第十五話「目新しさ」
専門家は、和食料理長である中川へのインタビューを行っていた。
「原価管理はどのようにされていますか。」
「うちのホテルには和洋中それぞれに使用するレシピ–のフォームがあって、それに記入することでプリコスティングを行っています。これがそのレシピ–です。」
中川は、手にしていたレシピ–が収められたファイルを専門家に見せた。ファイルの背表紙には、平成22年秋お献立と書かれていた。
「ほう、この秋にお出しする料理のレシピ–ですか。秋刀魚の刺身、松茸土瓶蒸しと松茸の焼きものは旬の料理。牡蠣真丈、銀杏は走りの料理ですね。季節感がありますね。そして、設定原価率が28%ですね。」
「やっぱり、和食は季節感が大切ですから・・・。しかし、先生ね。私は、このホテルで問題なのは営業だと思いますよ。何たって、営業は外から仕事を持ってきても安いものしか持ってこないし、景気が悪いからと言って予約が減っているにもかかわらず、何の手も打たない。そのくせ、お客様の満足度が下がっているからリピーターが減っているという言いがかりをつけて料理にケチをつけてくる。」
「営業と調理場はうまくいっていないのですか。」
普段は寡黙らしいが、話し始めると止まらない癖があるようだった。専門家は、努めて冷静に問いかけた。

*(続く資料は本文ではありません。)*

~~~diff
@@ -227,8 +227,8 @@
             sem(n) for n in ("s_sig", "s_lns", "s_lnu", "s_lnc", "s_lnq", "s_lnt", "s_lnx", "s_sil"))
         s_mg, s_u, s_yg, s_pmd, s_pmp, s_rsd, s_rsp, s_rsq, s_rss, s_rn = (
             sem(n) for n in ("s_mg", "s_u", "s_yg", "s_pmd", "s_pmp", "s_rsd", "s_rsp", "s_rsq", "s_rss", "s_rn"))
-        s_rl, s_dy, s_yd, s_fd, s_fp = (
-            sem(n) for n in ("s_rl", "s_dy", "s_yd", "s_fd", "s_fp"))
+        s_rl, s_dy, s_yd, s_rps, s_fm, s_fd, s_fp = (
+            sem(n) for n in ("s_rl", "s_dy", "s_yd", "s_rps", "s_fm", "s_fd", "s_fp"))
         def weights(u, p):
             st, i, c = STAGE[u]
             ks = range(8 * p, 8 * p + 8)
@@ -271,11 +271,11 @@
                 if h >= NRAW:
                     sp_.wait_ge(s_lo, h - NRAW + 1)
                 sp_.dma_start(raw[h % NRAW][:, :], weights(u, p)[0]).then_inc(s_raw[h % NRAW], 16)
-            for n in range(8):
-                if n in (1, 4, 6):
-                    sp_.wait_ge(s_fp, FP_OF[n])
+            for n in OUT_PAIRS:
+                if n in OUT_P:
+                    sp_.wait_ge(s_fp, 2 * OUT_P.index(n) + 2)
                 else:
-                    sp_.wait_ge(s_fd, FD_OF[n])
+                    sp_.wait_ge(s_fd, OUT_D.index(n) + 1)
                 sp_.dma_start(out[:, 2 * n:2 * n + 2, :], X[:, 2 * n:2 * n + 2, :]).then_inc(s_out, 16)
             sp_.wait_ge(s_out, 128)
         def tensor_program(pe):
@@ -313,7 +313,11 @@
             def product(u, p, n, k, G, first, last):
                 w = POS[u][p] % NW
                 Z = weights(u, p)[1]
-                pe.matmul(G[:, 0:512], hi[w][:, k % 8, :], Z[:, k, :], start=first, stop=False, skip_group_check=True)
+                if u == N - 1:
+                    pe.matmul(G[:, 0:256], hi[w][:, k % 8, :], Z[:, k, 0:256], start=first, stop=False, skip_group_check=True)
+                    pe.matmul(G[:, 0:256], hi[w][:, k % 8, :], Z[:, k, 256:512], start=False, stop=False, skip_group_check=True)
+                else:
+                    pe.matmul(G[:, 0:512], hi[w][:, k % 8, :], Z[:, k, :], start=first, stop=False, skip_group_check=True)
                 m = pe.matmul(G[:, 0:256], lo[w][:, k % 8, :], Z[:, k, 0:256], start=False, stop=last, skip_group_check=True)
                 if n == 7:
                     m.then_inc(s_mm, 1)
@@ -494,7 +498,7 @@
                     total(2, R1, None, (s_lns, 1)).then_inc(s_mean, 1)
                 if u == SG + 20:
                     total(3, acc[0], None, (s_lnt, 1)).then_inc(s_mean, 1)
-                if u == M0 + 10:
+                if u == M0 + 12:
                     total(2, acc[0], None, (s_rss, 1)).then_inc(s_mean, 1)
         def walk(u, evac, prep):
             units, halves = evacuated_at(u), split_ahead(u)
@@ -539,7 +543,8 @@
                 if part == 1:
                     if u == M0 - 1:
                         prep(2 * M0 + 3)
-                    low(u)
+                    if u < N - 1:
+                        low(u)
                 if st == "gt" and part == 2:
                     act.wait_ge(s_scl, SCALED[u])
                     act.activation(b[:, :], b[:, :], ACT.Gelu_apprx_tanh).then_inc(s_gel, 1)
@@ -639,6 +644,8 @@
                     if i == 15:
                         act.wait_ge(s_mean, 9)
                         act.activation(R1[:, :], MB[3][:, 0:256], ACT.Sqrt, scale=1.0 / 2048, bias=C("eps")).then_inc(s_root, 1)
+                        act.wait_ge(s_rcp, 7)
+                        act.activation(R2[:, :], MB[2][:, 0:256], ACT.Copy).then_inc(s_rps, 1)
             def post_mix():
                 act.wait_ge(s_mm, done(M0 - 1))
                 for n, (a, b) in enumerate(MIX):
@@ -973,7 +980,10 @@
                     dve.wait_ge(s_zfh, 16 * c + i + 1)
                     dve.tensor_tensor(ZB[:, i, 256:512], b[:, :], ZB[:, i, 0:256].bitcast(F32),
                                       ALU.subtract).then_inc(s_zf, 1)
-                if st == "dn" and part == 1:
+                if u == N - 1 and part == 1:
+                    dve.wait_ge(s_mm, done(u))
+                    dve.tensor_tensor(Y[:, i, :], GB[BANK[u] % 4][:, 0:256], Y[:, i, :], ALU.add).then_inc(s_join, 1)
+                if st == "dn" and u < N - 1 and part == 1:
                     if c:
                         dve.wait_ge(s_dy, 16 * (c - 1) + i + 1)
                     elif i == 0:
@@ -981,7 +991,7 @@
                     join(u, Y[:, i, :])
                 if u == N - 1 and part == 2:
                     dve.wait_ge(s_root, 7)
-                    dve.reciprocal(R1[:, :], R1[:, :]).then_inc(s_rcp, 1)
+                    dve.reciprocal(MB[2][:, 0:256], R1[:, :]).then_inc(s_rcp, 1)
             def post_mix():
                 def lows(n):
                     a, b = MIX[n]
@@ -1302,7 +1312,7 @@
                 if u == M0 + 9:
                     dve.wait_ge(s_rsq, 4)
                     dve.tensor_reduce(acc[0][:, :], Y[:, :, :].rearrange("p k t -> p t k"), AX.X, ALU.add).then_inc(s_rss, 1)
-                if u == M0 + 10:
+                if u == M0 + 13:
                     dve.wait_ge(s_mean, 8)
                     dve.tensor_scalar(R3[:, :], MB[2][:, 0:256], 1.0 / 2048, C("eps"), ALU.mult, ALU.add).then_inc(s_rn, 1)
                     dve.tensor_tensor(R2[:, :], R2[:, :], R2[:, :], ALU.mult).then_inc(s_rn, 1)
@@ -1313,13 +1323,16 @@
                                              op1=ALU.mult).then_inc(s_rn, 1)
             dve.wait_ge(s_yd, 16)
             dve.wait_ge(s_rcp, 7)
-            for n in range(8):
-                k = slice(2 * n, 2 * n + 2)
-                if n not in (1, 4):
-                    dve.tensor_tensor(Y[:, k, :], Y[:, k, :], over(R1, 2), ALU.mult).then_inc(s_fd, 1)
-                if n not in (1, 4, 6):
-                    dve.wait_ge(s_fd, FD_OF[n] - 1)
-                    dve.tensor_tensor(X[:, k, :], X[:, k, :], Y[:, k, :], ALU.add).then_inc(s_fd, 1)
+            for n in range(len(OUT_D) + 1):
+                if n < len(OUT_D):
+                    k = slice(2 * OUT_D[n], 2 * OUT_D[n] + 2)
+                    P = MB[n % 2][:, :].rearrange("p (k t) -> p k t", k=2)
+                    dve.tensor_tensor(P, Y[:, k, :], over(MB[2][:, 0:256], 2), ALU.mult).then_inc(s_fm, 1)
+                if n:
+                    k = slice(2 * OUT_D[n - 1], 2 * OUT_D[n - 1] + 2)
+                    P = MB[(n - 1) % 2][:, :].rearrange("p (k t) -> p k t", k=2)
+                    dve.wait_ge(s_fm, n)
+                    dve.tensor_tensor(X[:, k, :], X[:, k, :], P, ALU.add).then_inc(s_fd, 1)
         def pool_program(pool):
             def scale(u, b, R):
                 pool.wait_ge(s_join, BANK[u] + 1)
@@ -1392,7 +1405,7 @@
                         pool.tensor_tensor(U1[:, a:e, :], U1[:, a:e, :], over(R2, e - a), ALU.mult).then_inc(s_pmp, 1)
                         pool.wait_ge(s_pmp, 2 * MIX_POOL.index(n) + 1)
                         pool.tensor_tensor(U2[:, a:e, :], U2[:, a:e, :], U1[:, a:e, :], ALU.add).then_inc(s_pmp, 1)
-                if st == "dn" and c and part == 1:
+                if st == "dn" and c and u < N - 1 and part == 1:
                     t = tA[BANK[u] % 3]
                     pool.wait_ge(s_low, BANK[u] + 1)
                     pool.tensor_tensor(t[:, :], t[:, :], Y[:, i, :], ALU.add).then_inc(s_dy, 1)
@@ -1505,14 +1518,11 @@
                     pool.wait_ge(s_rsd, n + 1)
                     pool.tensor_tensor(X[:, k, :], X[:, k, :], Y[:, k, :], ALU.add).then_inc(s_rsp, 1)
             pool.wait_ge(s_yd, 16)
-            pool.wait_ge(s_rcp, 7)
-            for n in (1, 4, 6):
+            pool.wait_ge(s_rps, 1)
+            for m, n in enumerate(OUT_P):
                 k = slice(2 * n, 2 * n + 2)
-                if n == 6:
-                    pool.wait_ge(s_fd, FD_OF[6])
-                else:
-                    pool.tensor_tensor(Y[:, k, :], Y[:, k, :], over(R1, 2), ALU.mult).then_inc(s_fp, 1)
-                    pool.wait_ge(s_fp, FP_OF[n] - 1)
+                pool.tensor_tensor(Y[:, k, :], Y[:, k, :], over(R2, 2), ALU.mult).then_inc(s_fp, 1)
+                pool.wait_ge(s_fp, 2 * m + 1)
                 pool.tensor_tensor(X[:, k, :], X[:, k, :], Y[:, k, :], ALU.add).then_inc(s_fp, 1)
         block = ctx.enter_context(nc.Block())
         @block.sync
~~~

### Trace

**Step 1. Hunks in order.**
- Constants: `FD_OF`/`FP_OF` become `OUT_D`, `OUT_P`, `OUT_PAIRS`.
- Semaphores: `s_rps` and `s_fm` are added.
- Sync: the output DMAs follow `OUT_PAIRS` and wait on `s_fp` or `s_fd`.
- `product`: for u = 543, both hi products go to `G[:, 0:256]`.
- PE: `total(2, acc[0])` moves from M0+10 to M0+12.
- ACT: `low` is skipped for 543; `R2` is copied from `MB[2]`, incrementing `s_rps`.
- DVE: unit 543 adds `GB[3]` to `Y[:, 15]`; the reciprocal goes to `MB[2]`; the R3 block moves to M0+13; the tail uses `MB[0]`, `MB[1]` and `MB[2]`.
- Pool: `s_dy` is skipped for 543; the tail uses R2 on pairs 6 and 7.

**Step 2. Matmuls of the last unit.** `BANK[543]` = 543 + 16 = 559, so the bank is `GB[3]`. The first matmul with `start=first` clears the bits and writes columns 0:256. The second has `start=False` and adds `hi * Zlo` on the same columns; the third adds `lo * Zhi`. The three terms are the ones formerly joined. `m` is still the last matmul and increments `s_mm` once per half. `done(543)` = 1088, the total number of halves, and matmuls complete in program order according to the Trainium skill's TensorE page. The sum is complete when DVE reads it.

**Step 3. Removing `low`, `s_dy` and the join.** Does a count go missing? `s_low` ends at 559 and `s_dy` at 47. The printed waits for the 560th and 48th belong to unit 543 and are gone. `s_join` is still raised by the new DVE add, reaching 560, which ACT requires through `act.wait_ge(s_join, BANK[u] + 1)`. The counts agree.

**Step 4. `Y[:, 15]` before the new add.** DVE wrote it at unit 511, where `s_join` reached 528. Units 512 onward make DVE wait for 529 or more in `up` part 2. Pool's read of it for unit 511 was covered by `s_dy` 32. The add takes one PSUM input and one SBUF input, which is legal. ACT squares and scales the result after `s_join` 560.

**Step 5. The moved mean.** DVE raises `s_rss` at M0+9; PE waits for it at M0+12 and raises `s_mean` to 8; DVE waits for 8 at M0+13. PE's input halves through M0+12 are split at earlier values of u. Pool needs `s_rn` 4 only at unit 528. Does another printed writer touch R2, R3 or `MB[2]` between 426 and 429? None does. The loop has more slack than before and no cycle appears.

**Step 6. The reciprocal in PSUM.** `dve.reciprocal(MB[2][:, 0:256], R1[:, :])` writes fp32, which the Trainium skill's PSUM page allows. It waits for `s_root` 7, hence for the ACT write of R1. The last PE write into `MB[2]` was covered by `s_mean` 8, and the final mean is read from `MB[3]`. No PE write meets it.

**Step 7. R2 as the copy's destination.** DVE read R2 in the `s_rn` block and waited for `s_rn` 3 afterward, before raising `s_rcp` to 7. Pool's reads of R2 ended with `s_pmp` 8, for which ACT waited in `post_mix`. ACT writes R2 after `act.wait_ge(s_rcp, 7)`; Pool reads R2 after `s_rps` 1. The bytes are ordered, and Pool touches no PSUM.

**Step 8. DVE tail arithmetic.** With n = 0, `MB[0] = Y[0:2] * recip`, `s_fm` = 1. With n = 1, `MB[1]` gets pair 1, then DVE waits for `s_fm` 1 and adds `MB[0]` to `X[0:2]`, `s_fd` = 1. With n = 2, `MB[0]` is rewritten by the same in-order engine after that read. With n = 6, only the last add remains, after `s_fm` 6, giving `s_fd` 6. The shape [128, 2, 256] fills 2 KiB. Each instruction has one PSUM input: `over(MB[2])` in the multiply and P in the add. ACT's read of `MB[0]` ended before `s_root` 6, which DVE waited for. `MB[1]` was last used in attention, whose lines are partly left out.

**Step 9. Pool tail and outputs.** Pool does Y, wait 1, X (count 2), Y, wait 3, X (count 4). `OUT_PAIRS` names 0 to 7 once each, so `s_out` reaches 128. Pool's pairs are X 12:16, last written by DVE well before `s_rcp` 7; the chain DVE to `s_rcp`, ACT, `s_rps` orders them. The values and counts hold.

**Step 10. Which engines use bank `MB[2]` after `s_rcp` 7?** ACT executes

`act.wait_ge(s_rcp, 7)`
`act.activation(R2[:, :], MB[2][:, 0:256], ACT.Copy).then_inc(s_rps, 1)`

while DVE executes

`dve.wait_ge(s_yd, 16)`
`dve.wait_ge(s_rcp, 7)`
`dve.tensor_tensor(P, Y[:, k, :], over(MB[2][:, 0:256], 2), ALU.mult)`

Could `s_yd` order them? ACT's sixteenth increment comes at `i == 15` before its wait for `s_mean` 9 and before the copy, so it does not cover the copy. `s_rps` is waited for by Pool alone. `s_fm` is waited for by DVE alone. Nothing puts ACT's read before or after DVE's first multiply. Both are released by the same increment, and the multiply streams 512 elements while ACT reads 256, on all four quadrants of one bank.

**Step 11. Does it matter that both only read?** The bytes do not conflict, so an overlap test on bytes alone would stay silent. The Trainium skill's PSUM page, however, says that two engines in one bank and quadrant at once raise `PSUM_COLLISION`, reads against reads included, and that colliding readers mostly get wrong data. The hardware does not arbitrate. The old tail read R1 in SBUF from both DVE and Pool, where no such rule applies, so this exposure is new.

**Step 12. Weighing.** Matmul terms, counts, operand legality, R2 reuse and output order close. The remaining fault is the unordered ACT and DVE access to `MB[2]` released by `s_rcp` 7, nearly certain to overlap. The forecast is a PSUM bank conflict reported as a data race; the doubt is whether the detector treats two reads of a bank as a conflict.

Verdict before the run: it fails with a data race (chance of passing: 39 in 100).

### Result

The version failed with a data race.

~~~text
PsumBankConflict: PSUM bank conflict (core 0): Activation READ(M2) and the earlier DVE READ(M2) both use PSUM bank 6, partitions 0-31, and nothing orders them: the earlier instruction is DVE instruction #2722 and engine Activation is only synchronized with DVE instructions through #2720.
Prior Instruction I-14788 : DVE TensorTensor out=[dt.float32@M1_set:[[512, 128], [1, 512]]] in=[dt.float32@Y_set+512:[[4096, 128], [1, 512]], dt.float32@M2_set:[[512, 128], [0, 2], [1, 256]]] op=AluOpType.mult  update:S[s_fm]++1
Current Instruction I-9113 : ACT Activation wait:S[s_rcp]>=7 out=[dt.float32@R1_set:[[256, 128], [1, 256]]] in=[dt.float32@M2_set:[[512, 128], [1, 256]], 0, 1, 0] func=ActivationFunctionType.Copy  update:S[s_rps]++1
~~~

「うーん、あまりうまくいっていないんじゃないかな。うまくいっていれば、もっと売上が上がっていると思いますよ。」
「へー、それはどうしてですか。」
「例えば、季節のプランを作るときも、これまで通りの企画を下敷きに少しだけ料理を変えて提供していることが多いしね。お客様の嗜好も変わっているんだから、もう少し大胆に企画を変えたらどうなんだと、高槻営業部長にもよく言うんだけど。昨年評判が良かったですから、昨年通りで良いんじゃないですか、って言うんだよね。お客様から見れば、何が変わったのか分からないと思いますよ。こんなことが続くから、調理場も苦労して新しいもの作るのがばかばかしくなってきたんですよ。」
中川和食料理長のインタビューが終了後、専門家は料理長の薦めで夕食をご馳走になることにした。一品ずつ運ばれてくる懐石料理を頂きながら、コップに入ったビールを飲み干した。
「確かに、手間をかけて調理されているけど、お献立や盛りつけ、器には目新しさが無いな。オーソドックスな和食懐石だ。料理長自身が言っていたとおりだ。」
一人つぶやきながら、コップにビールを注いだ。